Ore contate per la Cimice Asiatica, individuato il suo antagonista
L’invasione di cimici asiatiche (ne avevamo parlato QUI), solo nelle ultime settimane in corso di attenuazione, ha certamente caratterizzato questo autunno 2018 e messo a dura prova la tenuta di piantagioni e coltivazioni letteralmente prese d’assalto, come è capitato anche ai nostri balconi, giardini e cortili. 

Ebbene il tenace insetto venuto dall’est potrebbe avere le ore contate grazie alla scoperta dei ricercatori di un’azienda romagnola che ha identificato un valido insetto antagonista, l’Anastatus Bifasciatus. Questo il nome scientifico di un insetto italianissimo in grado di parassitizzare le uova della cimice asiatica, ossia di insediarsi come parassita e rendere impossibile la loro schiusa.

L’eroe ha l’aspetto di una formica alata e fa parte dell’ordine degli imenotteri, come vespe e calabroni.
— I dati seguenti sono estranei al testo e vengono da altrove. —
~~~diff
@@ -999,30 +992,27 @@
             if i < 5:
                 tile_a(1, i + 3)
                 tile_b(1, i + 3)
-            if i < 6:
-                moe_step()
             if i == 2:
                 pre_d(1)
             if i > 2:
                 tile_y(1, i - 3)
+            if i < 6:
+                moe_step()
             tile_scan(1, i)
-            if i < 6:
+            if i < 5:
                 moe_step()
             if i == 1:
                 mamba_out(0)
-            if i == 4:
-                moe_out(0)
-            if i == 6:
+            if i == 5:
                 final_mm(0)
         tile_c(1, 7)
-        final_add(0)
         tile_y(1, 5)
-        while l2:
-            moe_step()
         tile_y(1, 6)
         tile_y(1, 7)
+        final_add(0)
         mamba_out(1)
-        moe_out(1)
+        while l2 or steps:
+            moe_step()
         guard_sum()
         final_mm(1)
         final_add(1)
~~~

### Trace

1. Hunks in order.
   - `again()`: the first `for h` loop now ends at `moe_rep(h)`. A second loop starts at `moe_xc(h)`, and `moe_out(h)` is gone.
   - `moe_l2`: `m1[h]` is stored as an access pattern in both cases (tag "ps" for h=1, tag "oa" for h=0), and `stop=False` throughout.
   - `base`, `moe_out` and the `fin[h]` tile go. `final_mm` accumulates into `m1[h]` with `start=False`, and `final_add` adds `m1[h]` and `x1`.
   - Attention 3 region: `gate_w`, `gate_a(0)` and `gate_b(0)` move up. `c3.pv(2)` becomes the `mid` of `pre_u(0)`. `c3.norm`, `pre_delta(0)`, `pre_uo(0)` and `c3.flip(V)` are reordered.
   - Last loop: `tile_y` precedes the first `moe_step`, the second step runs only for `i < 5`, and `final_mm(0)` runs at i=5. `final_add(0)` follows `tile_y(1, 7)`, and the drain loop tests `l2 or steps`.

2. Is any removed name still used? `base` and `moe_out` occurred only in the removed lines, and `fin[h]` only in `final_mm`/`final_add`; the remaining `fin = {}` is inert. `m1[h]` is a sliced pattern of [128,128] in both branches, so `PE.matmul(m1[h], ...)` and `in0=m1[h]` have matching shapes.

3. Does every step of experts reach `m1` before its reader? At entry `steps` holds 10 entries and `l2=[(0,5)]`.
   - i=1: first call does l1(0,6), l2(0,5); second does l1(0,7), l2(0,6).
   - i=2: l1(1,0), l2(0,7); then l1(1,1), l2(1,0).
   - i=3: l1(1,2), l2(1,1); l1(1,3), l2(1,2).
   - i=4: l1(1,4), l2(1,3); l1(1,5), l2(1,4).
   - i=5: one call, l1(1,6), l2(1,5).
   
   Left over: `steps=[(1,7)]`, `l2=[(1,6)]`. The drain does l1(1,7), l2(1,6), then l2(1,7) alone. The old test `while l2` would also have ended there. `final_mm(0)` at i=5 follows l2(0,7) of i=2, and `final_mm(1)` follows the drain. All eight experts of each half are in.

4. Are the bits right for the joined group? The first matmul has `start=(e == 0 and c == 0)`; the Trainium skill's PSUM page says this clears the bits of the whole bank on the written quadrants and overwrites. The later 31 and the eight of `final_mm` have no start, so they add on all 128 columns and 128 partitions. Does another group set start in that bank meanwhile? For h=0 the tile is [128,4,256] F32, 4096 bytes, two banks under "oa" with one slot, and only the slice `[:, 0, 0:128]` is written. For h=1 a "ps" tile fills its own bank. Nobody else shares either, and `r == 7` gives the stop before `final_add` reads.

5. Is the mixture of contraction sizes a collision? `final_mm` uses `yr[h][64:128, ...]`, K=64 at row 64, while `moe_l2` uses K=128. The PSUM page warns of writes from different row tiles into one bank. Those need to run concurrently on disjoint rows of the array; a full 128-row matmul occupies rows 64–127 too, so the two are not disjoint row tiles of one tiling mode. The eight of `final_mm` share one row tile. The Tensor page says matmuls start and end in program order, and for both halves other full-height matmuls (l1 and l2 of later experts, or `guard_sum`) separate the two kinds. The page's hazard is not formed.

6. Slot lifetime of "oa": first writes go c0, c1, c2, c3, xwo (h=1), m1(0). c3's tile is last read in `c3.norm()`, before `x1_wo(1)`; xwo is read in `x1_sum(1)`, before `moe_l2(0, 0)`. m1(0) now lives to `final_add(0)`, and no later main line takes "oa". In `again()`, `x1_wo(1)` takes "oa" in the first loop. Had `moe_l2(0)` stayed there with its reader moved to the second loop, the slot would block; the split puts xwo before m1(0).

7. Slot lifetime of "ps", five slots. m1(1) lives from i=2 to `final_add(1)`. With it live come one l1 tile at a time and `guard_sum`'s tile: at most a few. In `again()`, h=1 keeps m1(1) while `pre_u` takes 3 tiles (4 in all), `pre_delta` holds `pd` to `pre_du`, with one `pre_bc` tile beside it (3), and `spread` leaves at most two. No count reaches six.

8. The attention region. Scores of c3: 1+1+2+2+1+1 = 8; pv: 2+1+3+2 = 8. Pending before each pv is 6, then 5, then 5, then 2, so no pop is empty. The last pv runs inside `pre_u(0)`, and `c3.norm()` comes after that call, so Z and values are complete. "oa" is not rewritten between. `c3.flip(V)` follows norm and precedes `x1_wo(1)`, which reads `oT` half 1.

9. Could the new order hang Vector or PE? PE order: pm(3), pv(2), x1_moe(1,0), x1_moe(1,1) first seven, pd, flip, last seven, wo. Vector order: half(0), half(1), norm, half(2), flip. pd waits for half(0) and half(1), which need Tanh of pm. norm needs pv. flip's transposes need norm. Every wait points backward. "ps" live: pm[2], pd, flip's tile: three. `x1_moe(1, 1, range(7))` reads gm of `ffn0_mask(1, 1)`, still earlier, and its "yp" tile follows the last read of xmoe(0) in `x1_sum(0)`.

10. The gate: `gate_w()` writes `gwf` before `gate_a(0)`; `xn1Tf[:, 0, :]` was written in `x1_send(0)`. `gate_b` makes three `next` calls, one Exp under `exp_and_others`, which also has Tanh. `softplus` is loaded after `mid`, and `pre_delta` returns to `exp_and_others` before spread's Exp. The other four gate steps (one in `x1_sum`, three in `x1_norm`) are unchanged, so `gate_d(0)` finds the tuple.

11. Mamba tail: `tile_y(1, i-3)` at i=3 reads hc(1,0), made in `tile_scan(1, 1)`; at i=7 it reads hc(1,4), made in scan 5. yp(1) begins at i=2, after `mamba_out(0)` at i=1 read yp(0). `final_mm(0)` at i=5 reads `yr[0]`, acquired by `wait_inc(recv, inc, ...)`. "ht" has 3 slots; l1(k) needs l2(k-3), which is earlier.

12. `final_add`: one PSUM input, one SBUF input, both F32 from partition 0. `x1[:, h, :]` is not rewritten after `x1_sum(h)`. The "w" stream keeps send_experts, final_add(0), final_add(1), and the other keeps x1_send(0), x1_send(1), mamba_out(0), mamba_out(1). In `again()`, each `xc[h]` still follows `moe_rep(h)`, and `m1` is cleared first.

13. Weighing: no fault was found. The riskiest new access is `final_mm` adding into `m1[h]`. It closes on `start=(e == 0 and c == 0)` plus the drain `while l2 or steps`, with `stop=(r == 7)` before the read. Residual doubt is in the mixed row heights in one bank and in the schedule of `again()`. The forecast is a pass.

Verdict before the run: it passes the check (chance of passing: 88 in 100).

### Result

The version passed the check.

Trattandosi di un insetto già presente in Italia, è stato possibile per l’azienda in questione (la Bioplanet) ottenere un riscontro immediato da test e campionamenti senza attendere la sua introduzione regolata da iter molto lunghi. 

Dimostrata la sua straordinaria capacità di azione, l’introduzione sul mercato dell’Anastatus Bifasciatus come antitodo alla cimice asiatica potrebbe diventare realtà già nel 2019 e dare il via all’impiego del parassita non solo in campi coltivati, ma anche nelle aree verdi circostanti

Se nel primo caso l’incombenza spetta ai privati agricoltori, nel secondo sarebbe richiesto l’intervento e la collaborazione (nonché l’impegno economico) delle pubbliche amministrazioni, allo stesso modo di quanto messo in campo sui territori per la lotta alle zanzare e ai topi.